Swiss architect Mario Botta, whose San Francisco Museum of Modern Art building reopens next week with a Snøhetta-designed extension, has put his stamp on the iconic Fixpencil tool for architects.
His two designs for the mechanical pencil feature a black-and-white checked motif finished off with his signature. They include Fixpencil's classic hexagonal-shaped aluminium barrel and steel clip, and come with graphite and four coloured watercolour leads.
The Fixpencil has been a staple in the catalogue of stationery manufacturers Caran d'Ache since 1929. It is so recognised in its native Switzerland that it was featured on a commemorative stamp in 2005.
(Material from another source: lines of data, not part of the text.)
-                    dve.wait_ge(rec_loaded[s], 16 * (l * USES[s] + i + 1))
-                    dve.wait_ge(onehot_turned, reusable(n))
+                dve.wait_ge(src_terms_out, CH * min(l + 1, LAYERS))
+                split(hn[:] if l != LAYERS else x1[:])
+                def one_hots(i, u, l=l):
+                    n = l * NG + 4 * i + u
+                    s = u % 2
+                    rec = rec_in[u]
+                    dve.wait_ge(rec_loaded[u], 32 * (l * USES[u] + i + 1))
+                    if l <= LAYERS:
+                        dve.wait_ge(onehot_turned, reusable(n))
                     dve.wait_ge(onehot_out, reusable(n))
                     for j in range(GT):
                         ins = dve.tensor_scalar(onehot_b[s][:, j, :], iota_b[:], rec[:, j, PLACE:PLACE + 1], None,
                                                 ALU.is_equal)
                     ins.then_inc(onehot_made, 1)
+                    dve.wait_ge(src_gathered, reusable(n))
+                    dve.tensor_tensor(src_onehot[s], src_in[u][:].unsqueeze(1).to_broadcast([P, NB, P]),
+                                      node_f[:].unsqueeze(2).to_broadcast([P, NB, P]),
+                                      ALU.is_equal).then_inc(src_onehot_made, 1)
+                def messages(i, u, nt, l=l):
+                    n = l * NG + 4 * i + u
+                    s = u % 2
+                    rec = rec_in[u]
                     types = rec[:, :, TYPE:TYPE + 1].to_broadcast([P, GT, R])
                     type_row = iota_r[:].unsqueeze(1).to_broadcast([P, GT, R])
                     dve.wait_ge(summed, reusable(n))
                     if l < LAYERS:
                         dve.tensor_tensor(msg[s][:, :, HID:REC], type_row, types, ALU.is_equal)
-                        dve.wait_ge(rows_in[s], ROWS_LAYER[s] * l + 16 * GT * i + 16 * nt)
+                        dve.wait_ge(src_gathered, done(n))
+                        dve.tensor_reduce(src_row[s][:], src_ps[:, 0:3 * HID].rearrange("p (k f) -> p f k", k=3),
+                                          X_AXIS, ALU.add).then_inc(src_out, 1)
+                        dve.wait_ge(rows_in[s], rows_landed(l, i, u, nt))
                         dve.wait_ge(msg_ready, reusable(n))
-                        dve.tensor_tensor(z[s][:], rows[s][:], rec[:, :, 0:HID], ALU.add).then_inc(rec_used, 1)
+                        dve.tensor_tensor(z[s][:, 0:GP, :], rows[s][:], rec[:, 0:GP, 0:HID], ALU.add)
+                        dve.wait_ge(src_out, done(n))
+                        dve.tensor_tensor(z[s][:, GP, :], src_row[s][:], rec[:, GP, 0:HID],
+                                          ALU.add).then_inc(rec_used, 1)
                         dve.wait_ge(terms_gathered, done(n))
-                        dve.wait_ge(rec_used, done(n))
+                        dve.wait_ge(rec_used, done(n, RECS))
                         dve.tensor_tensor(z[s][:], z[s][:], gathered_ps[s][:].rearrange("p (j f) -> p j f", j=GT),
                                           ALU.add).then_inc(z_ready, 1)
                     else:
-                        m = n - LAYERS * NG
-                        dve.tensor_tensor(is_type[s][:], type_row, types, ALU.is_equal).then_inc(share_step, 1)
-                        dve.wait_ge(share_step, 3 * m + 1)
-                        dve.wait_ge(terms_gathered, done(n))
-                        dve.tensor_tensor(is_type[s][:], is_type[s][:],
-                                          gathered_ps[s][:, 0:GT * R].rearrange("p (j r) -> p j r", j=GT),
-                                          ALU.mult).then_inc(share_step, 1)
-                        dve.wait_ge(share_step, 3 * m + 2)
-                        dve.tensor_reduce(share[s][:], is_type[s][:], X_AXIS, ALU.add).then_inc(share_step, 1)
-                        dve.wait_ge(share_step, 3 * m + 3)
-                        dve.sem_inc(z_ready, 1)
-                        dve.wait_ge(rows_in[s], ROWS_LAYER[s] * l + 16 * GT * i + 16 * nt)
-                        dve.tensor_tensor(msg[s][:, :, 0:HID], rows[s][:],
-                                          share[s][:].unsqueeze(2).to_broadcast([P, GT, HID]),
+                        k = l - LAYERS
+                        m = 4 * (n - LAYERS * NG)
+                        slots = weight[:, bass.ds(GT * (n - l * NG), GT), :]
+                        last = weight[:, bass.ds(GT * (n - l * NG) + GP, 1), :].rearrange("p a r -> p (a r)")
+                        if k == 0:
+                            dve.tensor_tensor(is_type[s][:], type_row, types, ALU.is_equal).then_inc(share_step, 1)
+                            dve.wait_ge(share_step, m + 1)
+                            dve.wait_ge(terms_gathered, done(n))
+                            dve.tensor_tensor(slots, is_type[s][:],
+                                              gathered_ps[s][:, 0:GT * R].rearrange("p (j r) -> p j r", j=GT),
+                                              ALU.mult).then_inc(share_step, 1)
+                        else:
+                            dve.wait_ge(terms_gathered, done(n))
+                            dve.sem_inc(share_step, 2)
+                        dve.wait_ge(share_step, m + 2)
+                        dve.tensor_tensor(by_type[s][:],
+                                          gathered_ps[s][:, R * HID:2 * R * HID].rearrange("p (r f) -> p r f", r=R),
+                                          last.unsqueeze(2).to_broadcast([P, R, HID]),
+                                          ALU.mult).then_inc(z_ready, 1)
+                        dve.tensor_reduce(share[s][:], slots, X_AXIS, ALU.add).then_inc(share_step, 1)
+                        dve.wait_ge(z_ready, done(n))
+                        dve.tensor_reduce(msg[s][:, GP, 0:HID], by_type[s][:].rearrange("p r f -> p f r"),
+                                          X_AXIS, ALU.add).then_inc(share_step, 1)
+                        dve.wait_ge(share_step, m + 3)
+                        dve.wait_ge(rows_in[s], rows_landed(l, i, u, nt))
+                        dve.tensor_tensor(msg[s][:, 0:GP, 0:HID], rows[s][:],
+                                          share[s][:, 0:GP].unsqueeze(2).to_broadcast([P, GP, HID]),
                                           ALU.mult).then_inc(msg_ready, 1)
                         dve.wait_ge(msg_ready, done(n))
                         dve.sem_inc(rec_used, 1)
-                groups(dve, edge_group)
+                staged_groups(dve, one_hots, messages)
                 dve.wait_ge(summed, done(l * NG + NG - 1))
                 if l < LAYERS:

Botta uses the Fixpencil in his own practice, and apparently considers it an extension of his hand that fosters a "direct relationship between thought and design" and emphasises architecture's artisanal heritage.
He previously collaborated with the fellow Swiss company on a limited-edition, peacock feather-topped fountain pen in 2005.
Botta's limited-edition design for the Fixpencil is intended to bring out its hexagonal shape through a pattern of alternating rectangles that calls to mind the contrasting brickwork in some of his projects, such as the black-and-white oculus of SFMOMA.
The 1995 building has been in the headlines during recent lead-up to the opening of its new extension, which triples the existing gallery space.
Botta is yet to comment on the finished project, although when speaking to Dezeen last year, he seemed less than enthused.
"The building, as I conceived it, compared itself either with the sky or with the top of the skyscraper dating back to the 1930s at its back. Now the expansion looks like a mute wall, an enlarged wardrobe," he said. "My impressions simply come from the images I saw in newspapers. I hope the accomplished work will be better and prove me wrong."
However, SFMOMA deputy director Ruth Berson said Botta had been generous in accepting alterations to his work, which included the removal of its stately granite staircase.
"He said to [Snøhetta partner Craig Dykers]: 'I've had my moment with the building, now it's your moment'," she recalled.
Botta is not the only architect branching into stationery design. Japanese architect Shigeru Ban recently launched his own take on the ballpoint pen — one with a laser-etched scale ruler along its body.
Produced in conjunction with Acme Studio, the three-faceted pen retracts when its lower and upper halves are twisted.
Other designer-led pens on the market include Marc Newson's luxury Montblanc M, which features a nib plated in rare metals inside a polished black resin case, as well as his Nautilus retractable fountain pen for French fashion house Hermes.